Trump has of­fered no new de­tails about what type of de­vice might have caused the diplo­mats’ health is­sues, which ranged from hear­ing loss to con­cus­sion. De­spite be­liev­ing a “sonic weapon” was used, US in­ves­ti­ga­tors still can’t iden­tify ei­ther a cul­prit or a Dan Dare-style de­vice which tar­gets folks’ ears.

To gain clar­ity on this accusation, we must first take into ac­count that Trump has pre­vi­ous when it comes to the sub­ject of ears. One of the few acts he has man­aged to sign into law was, cu­ri­ously, leg­is­la­tion al­low­ing greater pub­lic ac­ces­si­bil­ity for over-the-counter hear­ing aids. Clearly a press­ing is­sue for the US.

There was also his vic­tory over fel­low pres­i­den­tial nom­i­nee Marco Ru­bio, where he aimed for the low­est hang­ing fruit and be­lit­tled his op­po­nent over the size of his ears.

And we must not for­get his dis­dain for Utah’s fa­mous Bears Ears mon­u­ment, the sa­cred Amer­i­can In­dian her­itage site his ad­min­is­tra­tion is hop­ing to shrink so there’s more land to drill for oil and gas.

What­ever hap­pened in Cuba is clearly be­ing ex­ploited for po­lit­i­cal lever­age, due to the sim­ple fact that sonic guns which can tar­get spe­cific ar­eas of the hu­man body have not yet been in­vented. Not even by the aliens at Area 51. How­ever, there are in­deed nu­mer­ous cases of nat­u­ral sound fre­quen­cies caus­ing ad­verse re­ac­tions in the hu­man body.
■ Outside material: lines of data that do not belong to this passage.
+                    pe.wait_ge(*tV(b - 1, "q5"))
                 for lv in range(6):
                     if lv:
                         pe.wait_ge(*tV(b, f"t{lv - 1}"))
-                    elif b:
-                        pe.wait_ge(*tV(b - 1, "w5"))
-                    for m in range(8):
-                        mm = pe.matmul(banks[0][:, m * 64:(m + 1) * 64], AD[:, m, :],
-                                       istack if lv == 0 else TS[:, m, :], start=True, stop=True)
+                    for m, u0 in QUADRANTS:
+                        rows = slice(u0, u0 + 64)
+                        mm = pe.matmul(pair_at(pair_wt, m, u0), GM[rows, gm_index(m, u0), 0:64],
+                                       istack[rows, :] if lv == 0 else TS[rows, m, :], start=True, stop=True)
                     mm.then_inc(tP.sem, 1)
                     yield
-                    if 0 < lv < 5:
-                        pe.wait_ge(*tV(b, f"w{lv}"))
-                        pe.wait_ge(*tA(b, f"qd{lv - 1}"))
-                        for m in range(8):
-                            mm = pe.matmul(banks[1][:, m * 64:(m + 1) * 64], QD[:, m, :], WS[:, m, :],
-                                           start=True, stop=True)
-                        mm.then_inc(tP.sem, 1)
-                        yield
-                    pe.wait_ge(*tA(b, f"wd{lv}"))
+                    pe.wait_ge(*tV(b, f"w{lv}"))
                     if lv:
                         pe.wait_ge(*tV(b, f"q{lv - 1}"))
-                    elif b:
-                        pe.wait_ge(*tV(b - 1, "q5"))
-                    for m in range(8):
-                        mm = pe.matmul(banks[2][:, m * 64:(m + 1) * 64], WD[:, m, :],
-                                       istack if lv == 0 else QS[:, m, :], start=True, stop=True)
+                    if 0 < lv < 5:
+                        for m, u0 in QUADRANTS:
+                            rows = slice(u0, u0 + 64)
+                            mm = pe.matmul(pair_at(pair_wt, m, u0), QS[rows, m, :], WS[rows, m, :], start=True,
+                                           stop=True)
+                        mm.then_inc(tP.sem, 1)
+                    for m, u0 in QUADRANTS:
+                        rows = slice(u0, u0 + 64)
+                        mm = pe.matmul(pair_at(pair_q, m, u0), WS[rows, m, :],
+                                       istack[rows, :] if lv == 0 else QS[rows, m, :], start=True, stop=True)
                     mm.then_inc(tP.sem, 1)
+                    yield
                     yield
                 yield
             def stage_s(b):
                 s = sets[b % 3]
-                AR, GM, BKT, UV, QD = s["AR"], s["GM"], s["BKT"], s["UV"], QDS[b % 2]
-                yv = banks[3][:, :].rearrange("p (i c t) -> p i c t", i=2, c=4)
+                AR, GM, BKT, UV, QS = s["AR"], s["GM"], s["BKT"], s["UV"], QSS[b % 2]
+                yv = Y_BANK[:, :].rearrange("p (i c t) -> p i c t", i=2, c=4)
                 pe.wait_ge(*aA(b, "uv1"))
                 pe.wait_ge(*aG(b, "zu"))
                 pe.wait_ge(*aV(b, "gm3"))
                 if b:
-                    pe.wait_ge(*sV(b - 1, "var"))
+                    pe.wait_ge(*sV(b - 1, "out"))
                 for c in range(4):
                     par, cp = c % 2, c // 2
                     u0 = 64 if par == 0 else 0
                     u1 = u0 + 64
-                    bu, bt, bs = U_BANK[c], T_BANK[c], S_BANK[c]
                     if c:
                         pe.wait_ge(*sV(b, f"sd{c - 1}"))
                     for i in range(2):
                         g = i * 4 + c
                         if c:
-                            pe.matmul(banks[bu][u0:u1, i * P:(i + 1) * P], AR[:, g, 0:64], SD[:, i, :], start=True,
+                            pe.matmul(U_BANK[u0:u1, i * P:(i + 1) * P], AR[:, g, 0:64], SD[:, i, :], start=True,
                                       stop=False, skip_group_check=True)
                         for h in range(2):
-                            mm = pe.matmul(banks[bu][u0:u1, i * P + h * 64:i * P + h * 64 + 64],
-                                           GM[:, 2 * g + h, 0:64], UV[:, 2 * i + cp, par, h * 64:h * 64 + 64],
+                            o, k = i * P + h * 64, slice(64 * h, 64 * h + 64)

In 1998, a pa­per for the So­ci­ety for Psy­chi­cal Re­search called The Ghost In The Ma­chine de­scribed how the mys­tery of a “haunted” lab­o­ra­tory was solved. Sci­en­tists had de­scribed see­ing grey shapes that dis­ap­peared when they turned to face them, com­bined with nau­sea and dis­ori­en­ta­tion.

After a thor­ough ex­am­i­na­tion of the lab came the rev­e­la­tion – the sound of a bro­ken fan was res­onat­ing at 18.98Hz, al­most ex­actly the same cel­lu­lar fre­quency of the hu­man eye­ball. This caused the symp­toms of what is known as “vi­broa­cous­tic syn­drome”.

When the fan was re­moved, all the lab’s ghostly ap­pari­tions dis­ap­peared. Trump, how­ever, has no fans – so it looks like the world will re­main a nau­se­ated and haunted place for a wee while longer.